A alegoria é de Picasso,

de Da Vinci a fantasia,

o enredo exorbitante

é de Karl Marx e Dante.

Rasputin pensa que é Papa,

Maquiavel, arlequim.

Quem é que puxa a escola

Será Zapata ou Zumbi?

Antonieta — a Rainha,

é par constante de Spartacus.

Joana D'Arc com a bandeira

vem na ala das baianas.

Rabelais é o mestre-salas.

Os guerreiros de Alexandre

já rebolam sem recalque

e os elefantes de Aníbal

atravessam o samba e os Alpes

tirando aplausos do gelo.

Franco aparece em cena

travestido em corno manso

e Salazar — outro astro

beija a testa de Fidel

fingindo que é Inês de Castro.

Nijinski comanda o frevo,

Stravinski o berimbau,

na bateria Beethoven

no repenique vem Bach

fazendo o povo sambar.

 

— Que orgia é essa?

    — É assim o carnaval em Colônia?

— Existe um tal europeu arrebatamento?

Ou é apenas abaixo do Equador que todo santo é pecador?

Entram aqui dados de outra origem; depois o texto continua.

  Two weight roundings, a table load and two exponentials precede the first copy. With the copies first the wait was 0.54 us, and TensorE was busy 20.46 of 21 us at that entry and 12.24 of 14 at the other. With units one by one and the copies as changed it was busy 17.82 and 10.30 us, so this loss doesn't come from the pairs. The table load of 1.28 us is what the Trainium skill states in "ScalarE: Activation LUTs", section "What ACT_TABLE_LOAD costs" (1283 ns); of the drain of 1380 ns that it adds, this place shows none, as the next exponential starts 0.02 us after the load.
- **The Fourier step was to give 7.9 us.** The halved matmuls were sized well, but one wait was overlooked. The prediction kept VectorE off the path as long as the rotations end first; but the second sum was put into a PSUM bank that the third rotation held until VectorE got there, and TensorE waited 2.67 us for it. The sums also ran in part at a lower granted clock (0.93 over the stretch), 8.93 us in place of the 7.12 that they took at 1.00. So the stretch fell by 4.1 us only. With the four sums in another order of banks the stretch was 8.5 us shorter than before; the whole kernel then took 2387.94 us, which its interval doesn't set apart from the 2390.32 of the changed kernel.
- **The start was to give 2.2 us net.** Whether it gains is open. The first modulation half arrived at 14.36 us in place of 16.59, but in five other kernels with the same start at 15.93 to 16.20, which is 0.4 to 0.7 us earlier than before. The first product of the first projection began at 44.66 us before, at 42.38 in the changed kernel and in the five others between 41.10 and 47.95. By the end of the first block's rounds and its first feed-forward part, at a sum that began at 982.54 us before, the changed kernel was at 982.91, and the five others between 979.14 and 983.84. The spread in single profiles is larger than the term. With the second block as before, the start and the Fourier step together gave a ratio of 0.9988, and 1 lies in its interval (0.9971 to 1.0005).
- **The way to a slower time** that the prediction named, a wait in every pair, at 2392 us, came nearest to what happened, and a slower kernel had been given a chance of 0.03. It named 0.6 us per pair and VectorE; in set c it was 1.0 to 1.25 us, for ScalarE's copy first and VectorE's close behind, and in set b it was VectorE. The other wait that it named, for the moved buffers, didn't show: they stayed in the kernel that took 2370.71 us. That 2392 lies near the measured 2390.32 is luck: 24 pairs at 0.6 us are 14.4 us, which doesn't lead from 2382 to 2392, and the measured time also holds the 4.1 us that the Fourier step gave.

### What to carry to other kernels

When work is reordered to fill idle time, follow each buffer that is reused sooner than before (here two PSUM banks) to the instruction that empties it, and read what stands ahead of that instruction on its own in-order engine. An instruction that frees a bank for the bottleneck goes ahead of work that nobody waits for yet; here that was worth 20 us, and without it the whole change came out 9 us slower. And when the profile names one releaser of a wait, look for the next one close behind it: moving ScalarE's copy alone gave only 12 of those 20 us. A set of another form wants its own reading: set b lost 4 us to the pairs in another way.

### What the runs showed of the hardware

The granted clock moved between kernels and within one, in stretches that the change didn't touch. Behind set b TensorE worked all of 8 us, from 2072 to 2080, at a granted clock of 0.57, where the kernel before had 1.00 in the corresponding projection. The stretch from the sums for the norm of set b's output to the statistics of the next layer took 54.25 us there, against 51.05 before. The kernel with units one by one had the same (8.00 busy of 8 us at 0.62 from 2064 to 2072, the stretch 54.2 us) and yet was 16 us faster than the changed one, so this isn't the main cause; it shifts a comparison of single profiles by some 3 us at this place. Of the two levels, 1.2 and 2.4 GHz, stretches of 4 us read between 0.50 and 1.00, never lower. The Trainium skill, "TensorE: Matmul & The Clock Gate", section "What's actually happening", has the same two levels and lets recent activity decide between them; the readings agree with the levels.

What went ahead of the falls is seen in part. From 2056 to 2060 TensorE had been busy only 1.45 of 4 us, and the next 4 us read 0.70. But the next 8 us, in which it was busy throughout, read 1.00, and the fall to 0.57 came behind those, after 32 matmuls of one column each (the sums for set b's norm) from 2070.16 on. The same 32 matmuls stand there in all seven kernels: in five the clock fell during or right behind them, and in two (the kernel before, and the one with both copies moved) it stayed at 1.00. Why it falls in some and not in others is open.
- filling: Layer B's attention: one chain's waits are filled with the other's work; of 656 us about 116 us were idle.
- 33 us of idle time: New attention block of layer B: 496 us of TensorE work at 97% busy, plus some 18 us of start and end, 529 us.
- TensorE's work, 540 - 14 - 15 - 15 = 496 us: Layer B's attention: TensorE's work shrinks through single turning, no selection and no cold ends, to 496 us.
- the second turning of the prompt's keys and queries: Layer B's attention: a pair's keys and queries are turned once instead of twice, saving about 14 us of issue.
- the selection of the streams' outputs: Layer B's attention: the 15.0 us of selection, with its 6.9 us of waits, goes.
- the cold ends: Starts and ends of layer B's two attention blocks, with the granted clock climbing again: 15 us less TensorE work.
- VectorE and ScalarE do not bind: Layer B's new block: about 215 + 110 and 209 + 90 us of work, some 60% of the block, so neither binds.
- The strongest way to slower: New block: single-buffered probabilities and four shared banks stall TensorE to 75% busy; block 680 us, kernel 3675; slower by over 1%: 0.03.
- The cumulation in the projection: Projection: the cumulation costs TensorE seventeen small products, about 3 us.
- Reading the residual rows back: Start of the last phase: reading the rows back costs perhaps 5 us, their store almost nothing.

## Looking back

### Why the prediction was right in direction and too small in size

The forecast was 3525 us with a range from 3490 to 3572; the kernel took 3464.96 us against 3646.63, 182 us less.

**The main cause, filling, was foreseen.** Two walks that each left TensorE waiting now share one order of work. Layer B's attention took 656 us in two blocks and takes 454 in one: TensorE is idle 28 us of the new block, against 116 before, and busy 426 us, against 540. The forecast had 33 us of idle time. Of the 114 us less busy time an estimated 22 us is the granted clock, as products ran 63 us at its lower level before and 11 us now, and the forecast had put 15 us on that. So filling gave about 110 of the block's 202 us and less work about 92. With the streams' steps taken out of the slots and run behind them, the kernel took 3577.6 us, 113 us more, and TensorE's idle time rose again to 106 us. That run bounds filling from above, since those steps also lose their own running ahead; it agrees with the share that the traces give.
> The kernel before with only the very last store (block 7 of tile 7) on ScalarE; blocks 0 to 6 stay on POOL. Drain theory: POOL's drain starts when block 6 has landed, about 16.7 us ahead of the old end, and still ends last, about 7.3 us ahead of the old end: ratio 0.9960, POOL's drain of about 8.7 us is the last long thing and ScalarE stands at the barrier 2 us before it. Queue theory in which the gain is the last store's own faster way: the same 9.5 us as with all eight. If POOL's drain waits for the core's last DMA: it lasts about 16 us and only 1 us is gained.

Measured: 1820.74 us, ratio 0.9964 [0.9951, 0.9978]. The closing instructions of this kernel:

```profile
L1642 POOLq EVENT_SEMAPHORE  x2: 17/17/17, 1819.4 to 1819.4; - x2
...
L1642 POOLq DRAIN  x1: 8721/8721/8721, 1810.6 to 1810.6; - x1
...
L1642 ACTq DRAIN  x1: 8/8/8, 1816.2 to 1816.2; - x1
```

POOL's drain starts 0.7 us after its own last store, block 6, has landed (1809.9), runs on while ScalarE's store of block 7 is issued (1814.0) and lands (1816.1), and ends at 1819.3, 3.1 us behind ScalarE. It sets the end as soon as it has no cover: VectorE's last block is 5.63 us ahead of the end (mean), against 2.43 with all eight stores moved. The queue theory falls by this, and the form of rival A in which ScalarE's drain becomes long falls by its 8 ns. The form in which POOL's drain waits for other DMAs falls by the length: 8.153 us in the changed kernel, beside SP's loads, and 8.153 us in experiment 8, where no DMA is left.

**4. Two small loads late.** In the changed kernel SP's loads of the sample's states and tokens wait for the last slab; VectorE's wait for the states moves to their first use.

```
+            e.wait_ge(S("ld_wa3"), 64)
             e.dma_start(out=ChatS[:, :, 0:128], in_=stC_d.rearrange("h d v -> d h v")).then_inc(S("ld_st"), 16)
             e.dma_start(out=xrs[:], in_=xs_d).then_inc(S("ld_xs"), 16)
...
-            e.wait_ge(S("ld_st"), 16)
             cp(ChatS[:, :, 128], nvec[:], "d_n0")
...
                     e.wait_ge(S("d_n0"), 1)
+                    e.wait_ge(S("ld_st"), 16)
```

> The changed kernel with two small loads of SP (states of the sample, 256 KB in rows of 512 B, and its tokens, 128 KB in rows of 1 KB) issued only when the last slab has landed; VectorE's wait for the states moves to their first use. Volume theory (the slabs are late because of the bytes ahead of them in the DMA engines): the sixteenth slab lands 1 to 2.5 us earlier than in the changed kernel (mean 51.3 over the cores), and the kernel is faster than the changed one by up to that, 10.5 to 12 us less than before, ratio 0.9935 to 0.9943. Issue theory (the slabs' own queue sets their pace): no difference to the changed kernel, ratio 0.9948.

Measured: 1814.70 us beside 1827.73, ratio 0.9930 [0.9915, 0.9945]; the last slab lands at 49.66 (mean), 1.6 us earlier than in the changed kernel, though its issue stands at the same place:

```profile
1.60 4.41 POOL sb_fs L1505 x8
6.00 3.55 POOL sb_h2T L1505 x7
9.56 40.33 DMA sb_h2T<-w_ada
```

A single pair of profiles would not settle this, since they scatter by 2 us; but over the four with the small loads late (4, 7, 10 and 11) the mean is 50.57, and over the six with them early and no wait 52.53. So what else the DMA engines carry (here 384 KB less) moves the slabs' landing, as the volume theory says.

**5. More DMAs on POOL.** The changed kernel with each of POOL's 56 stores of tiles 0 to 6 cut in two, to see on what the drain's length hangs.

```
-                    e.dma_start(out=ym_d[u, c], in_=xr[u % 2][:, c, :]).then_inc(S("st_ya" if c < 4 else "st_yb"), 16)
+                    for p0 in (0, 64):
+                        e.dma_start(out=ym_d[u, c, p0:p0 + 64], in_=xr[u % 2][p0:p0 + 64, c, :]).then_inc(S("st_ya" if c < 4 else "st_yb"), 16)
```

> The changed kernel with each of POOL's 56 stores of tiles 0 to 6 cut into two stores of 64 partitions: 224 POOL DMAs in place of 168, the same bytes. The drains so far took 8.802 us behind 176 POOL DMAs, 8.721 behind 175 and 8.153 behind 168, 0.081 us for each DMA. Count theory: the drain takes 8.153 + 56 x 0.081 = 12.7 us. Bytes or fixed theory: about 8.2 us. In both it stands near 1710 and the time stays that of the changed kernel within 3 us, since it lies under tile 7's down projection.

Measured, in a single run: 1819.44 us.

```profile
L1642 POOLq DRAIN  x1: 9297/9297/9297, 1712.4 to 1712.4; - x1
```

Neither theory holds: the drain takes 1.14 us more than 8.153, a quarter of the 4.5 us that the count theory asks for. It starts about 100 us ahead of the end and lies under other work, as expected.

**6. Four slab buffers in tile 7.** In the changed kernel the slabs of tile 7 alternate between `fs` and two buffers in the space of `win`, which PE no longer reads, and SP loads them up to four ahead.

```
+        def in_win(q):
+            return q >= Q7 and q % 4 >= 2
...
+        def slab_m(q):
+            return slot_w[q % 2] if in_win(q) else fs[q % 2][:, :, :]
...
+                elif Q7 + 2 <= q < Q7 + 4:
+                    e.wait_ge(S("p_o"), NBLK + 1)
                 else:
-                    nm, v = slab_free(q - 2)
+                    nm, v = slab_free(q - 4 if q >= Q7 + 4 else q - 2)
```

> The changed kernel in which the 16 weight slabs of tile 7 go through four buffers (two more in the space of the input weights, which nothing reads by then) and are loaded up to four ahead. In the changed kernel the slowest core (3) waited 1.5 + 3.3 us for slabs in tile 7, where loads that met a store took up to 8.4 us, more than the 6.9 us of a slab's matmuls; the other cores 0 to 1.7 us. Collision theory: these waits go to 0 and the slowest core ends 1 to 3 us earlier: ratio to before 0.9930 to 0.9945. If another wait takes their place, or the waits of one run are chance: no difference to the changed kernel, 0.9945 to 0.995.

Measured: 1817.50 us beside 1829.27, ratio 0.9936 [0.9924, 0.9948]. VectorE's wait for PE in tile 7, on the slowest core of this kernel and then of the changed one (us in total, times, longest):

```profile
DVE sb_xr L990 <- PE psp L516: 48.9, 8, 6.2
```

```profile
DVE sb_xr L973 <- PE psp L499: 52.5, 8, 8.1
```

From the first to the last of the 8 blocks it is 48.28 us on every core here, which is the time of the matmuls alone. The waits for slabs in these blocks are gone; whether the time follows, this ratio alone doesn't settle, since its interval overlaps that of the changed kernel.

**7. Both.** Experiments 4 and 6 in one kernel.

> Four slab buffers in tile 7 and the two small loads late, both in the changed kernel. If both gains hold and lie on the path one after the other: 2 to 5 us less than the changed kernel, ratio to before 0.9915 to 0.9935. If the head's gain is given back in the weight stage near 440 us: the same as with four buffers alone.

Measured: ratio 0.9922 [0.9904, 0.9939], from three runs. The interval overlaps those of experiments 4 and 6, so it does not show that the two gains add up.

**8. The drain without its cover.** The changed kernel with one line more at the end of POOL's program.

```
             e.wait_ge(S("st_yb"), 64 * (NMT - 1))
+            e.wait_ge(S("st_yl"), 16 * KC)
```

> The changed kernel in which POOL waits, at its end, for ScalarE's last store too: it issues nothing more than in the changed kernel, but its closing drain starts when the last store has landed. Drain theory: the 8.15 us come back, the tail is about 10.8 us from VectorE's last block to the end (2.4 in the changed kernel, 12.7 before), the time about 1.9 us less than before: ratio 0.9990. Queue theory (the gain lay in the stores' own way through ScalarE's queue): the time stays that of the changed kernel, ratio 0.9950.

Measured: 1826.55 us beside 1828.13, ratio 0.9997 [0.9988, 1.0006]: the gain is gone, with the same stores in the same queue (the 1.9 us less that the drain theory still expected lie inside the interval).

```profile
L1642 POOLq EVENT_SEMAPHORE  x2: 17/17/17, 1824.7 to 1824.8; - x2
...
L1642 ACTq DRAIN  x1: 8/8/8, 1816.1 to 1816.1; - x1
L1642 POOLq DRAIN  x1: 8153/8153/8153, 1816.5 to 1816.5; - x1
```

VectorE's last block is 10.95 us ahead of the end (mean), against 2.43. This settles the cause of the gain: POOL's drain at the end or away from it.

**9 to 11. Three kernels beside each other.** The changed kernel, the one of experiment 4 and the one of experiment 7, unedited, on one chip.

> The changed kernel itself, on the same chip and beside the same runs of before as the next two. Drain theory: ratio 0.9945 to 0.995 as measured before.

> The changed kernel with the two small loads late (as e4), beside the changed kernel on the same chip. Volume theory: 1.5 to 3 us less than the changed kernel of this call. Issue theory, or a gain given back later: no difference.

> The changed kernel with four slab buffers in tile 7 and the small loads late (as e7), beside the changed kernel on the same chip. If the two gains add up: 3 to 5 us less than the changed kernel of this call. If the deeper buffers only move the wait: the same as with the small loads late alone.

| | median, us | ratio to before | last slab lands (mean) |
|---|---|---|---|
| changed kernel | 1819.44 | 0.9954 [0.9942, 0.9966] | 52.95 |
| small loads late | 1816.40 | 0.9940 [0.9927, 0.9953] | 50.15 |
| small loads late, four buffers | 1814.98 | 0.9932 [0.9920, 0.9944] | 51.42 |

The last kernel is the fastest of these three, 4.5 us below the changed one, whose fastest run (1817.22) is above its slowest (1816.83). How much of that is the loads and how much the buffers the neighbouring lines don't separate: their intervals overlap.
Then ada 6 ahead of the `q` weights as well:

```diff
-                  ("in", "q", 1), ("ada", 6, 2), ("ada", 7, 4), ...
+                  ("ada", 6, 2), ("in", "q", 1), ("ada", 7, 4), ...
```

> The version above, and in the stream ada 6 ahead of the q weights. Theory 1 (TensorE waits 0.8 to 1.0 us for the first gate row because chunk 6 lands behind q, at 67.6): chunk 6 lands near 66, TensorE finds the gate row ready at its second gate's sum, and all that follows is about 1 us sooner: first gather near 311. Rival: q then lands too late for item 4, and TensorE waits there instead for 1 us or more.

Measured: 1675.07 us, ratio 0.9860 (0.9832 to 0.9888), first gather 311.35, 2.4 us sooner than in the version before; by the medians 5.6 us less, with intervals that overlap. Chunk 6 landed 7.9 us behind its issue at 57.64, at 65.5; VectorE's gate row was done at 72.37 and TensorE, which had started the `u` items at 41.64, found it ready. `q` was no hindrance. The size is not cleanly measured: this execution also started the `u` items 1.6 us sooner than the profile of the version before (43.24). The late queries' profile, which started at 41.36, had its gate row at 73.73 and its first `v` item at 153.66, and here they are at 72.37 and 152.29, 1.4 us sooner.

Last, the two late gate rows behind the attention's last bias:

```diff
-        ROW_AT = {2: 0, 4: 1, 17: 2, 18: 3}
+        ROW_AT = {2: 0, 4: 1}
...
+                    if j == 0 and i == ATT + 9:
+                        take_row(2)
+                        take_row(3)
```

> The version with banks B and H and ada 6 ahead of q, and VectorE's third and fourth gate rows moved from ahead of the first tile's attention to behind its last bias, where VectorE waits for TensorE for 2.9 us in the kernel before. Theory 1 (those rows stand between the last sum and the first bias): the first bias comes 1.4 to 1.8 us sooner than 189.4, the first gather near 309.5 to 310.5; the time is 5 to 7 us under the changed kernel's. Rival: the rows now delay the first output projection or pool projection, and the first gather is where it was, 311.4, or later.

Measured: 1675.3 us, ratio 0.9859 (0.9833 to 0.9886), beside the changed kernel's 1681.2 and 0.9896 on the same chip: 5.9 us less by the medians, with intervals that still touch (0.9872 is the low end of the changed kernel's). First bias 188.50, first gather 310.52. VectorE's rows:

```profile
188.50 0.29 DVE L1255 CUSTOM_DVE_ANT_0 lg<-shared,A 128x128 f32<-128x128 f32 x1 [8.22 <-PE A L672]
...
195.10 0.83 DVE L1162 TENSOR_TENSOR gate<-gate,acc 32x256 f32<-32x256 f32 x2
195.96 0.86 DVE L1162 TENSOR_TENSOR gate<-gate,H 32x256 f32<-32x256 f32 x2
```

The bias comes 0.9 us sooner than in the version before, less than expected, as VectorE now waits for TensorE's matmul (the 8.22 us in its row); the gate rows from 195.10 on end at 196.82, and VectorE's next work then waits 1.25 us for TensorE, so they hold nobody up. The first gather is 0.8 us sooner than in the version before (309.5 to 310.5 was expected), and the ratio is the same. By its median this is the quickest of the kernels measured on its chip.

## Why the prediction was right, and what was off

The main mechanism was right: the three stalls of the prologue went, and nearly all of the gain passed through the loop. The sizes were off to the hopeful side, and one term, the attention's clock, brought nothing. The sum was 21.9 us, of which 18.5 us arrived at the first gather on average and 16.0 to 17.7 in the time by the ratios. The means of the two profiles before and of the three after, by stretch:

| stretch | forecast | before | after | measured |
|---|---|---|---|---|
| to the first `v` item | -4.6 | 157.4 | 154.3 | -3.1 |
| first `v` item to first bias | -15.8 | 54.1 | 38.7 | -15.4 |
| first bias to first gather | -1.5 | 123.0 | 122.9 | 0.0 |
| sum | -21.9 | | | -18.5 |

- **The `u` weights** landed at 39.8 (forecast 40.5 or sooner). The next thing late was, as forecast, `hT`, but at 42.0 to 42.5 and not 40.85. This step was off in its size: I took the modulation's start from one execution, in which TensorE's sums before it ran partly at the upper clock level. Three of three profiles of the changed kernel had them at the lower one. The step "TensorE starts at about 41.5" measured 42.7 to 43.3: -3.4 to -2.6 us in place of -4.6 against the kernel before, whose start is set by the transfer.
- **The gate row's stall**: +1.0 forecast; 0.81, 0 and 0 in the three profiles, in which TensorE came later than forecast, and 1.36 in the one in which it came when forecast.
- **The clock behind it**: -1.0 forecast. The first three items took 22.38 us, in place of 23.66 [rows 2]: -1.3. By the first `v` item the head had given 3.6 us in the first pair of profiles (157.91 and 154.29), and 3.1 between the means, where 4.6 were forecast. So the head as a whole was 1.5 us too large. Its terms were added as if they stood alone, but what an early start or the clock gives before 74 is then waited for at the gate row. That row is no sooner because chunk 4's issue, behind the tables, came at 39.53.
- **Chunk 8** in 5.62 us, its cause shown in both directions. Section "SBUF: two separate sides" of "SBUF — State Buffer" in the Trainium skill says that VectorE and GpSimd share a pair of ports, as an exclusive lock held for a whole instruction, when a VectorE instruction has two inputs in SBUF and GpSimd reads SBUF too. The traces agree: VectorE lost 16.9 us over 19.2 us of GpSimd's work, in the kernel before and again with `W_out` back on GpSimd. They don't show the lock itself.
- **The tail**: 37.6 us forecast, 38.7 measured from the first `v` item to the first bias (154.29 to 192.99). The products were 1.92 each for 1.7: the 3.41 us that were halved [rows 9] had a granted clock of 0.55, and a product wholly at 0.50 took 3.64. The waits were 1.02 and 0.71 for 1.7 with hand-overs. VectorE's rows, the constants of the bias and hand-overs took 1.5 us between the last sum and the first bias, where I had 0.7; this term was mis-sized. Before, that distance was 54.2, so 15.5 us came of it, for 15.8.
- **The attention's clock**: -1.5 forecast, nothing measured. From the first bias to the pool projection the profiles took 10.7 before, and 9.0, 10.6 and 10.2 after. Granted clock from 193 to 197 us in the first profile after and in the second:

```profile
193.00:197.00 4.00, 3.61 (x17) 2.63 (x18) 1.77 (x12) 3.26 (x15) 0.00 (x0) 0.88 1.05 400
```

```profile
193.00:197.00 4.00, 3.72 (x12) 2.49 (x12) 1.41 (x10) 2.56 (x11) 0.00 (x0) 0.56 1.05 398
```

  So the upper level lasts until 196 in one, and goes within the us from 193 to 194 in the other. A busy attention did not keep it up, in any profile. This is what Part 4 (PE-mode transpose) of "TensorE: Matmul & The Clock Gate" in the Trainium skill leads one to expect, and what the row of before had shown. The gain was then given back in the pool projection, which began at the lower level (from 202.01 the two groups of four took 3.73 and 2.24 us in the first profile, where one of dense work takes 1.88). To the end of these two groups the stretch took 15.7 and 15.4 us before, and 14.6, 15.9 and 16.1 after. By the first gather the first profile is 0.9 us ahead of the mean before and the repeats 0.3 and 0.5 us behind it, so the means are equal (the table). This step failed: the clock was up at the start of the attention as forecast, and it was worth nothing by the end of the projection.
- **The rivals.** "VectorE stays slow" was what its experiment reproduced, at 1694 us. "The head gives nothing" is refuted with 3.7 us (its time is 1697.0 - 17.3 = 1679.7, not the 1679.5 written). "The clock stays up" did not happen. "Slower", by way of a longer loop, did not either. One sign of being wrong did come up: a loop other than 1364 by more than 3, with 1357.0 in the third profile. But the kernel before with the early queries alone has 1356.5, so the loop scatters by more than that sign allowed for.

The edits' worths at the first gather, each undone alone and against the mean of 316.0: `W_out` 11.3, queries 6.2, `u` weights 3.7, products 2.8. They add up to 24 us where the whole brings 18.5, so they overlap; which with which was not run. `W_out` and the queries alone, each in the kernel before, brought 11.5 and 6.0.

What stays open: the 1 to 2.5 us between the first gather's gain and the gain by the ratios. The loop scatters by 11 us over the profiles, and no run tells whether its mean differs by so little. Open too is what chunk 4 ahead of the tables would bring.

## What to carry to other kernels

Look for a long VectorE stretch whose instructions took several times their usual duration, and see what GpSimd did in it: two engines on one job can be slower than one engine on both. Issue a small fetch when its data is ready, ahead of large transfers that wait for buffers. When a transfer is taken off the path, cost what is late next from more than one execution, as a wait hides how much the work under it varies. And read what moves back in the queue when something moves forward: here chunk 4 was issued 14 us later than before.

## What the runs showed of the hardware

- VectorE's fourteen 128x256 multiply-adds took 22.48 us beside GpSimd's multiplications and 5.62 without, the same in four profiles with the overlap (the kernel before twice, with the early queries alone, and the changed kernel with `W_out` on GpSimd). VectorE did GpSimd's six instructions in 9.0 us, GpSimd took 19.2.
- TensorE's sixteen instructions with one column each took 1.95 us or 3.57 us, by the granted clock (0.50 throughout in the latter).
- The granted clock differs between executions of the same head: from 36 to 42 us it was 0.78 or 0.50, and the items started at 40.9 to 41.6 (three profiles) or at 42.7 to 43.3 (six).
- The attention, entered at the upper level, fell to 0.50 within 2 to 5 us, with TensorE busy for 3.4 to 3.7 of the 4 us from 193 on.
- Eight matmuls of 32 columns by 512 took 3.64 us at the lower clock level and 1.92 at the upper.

— Que pode um europeu pensar

de um cronista que confunde seu país,

que não passa, em Paris, de um persa,

ou um Santos Dummont aéreo

desastrando a Torre Eiffel

  — com seu frágil 14-Bis?

 

E já ao fundo se esvaem

o bloco dos exilados, o grêmio recreativo

dos políticos cassados, o rancho

dos torturadores e outros blocos de sujos

cruzando o canal das manchas,

chegando do outro lado, exorcizando no presente samba

o futuro sempre ausente

    — e o recalcado passado.

 

  E  o espetáculo se encerra

  da forma como começa:

  senhores de chapéu-coco,

  bengala, luvas, sorrisos,

  saúdam o povo e turistas

  e vão varrendo na gente

  confetes e cicatrizes.

 

  Parece, foi sempre assim:

  o aplauso, a glória, a euforia

  e depois o anonimato

  na vala comum dos dias.

  Primeiro o ideal, a luta,

  depois o luto e o exílio.

 

  Um dia, o perdão torto, a anistia,

  onde o criminoso perdoa a vítima,

  mas não engana o que está morto.

 

Perder

   é carregar no corpo

   a história da morte em vida.

  Ganhar

   é, no trono, estar faminto

   sobre os detritos da glória.

 

No futuro

   abrindo baús velhos e mágoas

   alguns se perguntarão

   movendo as cinzas do medo:

   — quem era o porta-estandarte?

   e qual era o samba-enredo?

   Arqueólogos

   virão desenterrando da avenida

   odaliscas e utopias,

   piratas e guerrilhas,

   havaianas e manifestos,

   toureiros e caveiras

   e por mais que recomponham

   os cacos e detritos

   reinterpretando os mitos,

   não refarão jamais os sonhos de Dionísio e Baco

   nos mosaicos de Pompéia destruída.